Stromführende Kabel lassen sich in Rechenzentren auf unterschiedliche Arten verlegen und sichern. Als strukturmechanische Lösung schützen zum Beispiel die neuartigen Kabelschellen von Panduit bei Kurzschlüssen und erhöhen so die gesamte RZ-Sicherheit maßgeblich. Das Thema gewinnt seit der IEC 61914:2021 Edition 3 für Kabelhalter für elektrische Installationen [1] an Bedeutung. Die Norm dokumentiert sehr genau den Prüfaufbau, der den Widerstand gegenüber elektromechanischen Kräften simuliert und wie man darauf basierend die Kräfte an Leitungen und Kabelhalter berechnen kann. Die Forschungs- und Entwicklungsabteilung von Panduit nutzt ein modernes Simulationsprogramm um zu erkennen, wie sich die elektromagnetischen Kräfte bei einem Kurzschluss entwickeln und welche Materialzusammensetzung der Kabelschellen geeignet ist. Die virtuelle Betrachtung bereitet ideal auf die Prüfung gemäß IEC 61914:2021 Ed. 3 vor. Erst nach der Simulation am Computer werden die Komponenten in einem zertifizierten Labor realen Kurzschlusstests unterzogen, um zu bestätigen, dass sie diesem Standard entsprechen. Mit moderner Simulationssoftware modellieren die Forschungs- und Entwicklungstechniker von Panduit so den dynamischen Drei-Phasen-Wechselstrom-Kurzschlusstest. Der virtuelle Versuch findet über einen Zeitraum von einer Zehntelsekunde statt (siehe IEC 61914:2021 Ed. 3). Die Simulation verdeutlicht, dass Bauteile Geschwindigkeiten von mehr als 50 m/s entwickeln, Materialien sich stark verformen und insgesamt katastrophale Ausfälle und Schäden folgen können. Die Ergebnisse der Simulationsentwicklung sind:

  • Anpassung der Steifigkeit, Streckgrenze und Masse von soliden Kupferleitern für den Einsatz unter den möglichen Temperaturbedingungen der Leitungen,
  • Entwicklung von Materialmodellen mit hoher Dehnungsrate für jede Komponente,
  • Einbeziehung der elektromagnetischen Simulation,
  • Entwicklung eines mathematischen Modells mit 30 Variablen, mit dem der Algorithmus für die verschiedenen Koeffizienten ermittelt wird,
  • Entwicklung von Kriterien für den Verschleiß von Elementen, um die Simulation von physischem Versagen zu ermöglichen sowie
  • erfolgreiche Verifizierung in frühen Tests

Die neu entwickelten Produktlinien der Panduit-Kabelschellen werden vom Prüfinstitut Damstra Lab in den Niederlanden real auf ihre Kurzschlussfestigkeit getestet. Dabei liegen die Spitzenwerte des Kurzschlussstroms sehr nahe an denen der Simulation. Bei den Tests im Prüfinstitut Kema-Cesi in Pennsylvania, USA, wurden folgende Bereiche einbezogen:

  • Temperaturbereich von –60 °C bis 120 °C, 
  • Beständigkeit gegen Flammenausbreitung analog der UL 94,
  • Prüfung der seitlichen Belastung bei Höchsttemperatur,
  • Prüfung der axialen Belastung bei Höchsttemperatur,
  • Schlagfestigkeit bei Mindesttemperatur,
  • Korrosions- und UV-Beständigkeit sowie
  • Beständigkeit gegen elektromechanische Kräfte.

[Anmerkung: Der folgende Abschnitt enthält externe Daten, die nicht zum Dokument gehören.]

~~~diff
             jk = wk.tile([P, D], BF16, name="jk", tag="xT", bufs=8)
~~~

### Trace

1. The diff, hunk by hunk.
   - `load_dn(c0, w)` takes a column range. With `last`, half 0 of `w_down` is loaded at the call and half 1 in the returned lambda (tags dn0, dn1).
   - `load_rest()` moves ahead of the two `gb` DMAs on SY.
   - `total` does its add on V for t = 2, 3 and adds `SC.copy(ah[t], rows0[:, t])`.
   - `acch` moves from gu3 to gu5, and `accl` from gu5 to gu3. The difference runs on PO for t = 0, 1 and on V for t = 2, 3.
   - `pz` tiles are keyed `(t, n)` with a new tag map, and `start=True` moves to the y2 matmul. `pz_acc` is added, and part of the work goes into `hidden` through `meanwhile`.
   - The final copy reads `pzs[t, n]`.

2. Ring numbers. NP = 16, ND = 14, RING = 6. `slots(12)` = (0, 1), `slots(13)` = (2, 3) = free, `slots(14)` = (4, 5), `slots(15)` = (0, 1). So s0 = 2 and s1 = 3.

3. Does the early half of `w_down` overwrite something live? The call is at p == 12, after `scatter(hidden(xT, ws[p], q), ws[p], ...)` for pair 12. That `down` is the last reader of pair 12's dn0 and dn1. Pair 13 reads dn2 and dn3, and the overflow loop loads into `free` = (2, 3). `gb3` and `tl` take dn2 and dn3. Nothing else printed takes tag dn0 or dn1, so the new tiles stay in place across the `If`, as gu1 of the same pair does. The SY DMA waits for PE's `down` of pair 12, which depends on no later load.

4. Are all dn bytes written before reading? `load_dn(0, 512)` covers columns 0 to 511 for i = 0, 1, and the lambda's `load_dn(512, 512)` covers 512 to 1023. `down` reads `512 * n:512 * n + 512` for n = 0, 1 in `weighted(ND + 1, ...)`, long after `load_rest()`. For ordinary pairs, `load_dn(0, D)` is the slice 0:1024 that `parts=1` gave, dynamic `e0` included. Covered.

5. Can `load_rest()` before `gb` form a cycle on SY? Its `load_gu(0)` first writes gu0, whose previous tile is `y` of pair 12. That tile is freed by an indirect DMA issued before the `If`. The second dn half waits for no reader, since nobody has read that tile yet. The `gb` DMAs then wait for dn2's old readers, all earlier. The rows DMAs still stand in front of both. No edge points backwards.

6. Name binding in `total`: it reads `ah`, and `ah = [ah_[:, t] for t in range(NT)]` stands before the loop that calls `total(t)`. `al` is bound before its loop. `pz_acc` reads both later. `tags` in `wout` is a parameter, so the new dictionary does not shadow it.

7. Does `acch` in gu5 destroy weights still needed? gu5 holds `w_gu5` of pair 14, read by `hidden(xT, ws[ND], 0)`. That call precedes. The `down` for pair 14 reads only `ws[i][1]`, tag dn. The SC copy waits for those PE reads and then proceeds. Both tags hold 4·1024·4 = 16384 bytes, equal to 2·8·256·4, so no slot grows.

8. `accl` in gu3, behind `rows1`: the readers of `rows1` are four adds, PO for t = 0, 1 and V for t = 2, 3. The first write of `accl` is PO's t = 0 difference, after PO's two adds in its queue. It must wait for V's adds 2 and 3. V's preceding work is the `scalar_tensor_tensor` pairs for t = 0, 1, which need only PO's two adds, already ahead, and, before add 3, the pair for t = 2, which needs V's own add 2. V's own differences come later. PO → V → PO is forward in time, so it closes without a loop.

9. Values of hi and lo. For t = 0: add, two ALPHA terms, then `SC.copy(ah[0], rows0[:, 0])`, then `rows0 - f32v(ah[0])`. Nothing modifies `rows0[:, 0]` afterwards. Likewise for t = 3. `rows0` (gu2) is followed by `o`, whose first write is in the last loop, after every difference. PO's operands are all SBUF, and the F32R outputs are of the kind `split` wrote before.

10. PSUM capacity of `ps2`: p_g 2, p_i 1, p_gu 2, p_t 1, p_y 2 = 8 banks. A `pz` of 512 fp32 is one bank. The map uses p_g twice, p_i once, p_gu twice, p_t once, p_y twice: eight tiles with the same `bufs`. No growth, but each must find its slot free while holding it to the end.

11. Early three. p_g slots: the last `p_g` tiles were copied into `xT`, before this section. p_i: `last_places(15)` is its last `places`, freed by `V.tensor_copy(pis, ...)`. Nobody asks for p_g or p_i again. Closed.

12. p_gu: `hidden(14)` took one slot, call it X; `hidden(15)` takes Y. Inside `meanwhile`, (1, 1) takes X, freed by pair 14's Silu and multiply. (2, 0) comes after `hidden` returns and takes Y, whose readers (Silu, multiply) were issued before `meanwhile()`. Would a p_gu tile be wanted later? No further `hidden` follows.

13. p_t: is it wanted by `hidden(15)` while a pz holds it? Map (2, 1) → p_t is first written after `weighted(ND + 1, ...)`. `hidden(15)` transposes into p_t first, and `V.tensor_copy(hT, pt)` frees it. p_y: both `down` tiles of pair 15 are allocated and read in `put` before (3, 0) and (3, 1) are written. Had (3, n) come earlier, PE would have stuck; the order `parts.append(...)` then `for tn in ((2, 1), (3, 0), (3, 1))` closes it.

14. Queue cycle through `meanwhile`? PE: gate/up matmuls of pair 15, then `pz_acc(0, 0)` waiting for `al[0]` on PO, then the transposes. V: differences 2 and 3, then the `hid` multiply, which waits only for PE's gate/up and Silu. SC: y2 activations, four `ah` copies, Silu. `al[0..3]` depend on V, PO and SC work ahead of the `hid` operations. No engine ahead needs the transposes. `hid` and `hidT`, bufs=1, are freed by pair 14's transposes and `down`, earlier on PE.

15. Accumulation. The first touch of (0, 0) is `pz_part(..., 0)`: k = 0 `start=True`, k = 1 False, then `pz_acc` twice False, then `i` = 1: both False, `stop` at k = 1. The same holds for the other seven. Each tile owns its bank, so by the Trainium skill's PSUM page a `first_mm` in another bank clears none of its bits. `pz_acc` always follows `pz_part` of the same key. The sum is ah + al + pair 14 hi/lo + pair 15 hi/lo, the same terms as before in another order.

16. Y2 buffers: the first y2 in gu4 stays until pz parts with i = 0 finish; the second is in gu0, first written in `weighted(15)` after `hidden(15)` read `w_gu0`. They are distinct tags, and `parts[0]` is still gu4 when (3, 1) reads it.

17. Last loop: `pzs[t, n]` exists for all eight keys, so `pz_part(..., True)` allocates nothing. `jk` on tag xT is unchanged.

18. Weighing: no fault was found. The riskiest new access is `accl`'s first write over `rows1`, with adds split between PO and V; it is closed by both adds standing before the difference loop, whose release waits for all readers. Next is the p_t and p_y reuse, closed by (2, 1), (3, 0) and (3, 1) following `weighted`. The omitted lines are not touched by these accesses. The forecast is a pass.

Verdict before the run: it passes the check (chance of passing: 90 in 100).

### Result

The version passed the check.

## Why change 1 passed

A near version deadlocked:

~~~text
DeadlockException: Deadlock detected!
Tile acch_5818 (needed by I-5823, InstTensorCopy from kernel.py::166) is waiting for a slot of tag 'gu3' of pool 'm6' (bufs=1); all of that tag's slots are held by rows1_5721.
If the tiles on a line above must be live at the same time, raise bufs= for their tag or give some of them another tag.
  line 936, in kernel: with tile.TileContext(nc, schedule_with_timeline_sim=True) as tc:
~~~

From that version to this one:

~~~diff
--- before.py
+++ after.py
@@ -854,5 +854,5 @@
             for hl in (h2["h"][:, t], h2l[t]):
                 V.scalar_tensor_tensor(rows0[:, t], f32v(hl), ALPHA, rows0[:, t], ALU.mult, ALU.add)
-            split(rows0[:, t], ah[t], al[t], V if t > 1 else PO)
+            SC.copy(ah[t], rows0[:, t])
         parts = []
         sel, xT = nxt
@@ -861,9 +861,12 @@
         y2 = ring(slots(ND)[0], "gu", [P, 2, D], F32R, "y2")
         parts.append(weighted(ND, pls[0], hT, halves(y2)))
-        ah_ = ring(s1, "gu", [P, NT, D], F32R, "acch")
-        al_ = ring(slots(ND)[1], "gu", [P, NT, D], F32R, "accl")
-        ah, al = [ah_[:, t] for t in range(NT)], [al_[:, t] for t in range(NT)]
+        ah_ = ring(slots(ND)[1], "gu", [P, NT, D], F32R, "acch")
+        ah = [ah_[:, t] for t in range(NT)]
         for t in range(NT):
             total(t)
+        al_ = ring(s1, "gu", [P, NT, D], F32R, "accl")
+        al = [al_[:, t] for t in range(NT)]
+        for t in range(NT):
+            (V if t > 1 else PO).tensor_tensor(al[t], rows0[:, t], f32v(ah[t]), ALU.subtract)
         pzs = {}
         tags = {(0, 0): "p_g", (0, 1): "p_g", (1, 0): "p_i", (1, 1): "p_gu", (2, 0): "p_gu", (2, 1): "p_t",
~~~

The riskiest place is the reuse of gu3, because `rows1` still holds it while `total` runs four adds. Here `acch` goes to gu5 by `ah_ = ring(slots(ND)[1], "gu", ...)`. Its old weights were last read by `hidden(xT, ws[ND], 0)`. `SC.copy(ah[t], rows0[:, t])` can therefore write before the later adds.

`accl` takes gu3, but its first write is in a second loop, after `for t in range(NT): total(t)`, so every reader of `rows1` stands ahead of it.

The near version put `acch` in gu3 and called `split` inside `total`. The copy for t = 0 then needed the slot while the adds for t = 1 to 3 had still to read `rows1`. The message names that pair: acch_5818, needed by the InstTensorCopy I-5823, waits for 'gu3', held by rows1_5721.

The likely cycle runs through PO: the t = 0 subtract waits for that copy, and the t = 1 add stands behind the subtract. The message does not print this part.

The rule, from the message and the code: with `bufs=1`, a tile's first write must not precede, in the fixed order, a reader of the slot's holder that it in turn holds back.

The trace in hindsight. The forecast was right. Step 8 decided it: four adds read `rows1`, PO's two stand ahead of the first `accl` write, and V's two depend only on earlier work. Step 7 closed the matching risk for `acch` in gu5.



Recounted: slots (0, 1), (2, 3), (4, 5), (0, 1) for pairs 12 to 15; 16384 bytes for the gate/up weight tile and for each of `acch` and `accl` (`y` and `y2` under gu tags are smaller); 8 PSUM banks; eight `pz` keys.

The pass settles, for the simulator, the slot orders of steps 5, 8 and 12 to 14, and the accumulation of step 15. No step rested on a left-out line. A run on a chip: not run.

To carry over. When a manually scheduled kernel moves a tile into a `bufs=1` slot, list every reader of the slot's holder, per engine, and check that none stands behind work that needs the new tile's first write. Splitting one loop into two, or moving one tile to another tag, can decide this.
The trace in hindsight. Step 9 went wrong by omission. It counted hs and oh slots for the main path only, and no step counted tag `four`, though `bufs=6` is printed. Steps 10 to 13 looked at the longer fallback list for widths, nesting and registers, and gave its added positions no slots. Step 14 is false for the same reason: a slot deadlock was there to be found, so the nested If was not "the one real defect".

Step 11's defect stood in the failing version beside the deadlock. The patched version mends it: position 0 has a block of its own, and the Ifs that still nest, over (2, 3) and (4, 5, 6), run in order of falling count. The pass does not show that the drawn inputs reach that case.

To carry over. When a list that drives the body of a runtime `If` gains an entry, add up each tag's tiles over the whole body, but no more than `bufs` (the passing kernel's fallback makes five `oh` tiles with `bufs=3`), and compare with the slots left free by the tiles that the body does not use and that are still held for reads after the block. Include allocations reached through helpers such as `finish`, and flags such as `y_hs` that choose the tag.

Insgesamt bestimmte die Forschungs- und Entwicklungsabteilung von Panduit schneller und besser die Variablen, die am dreiphasigen Kurzschluss beteiligt sind. In wiederholten Simulationen wurden Konstruktionsänderungen überprüft und Spitzenstrom-Zertifizierungsniveau ermittelt. Zusammenfassend ließen sich der Prototyp- und Testzyklus erheblich reduzieren.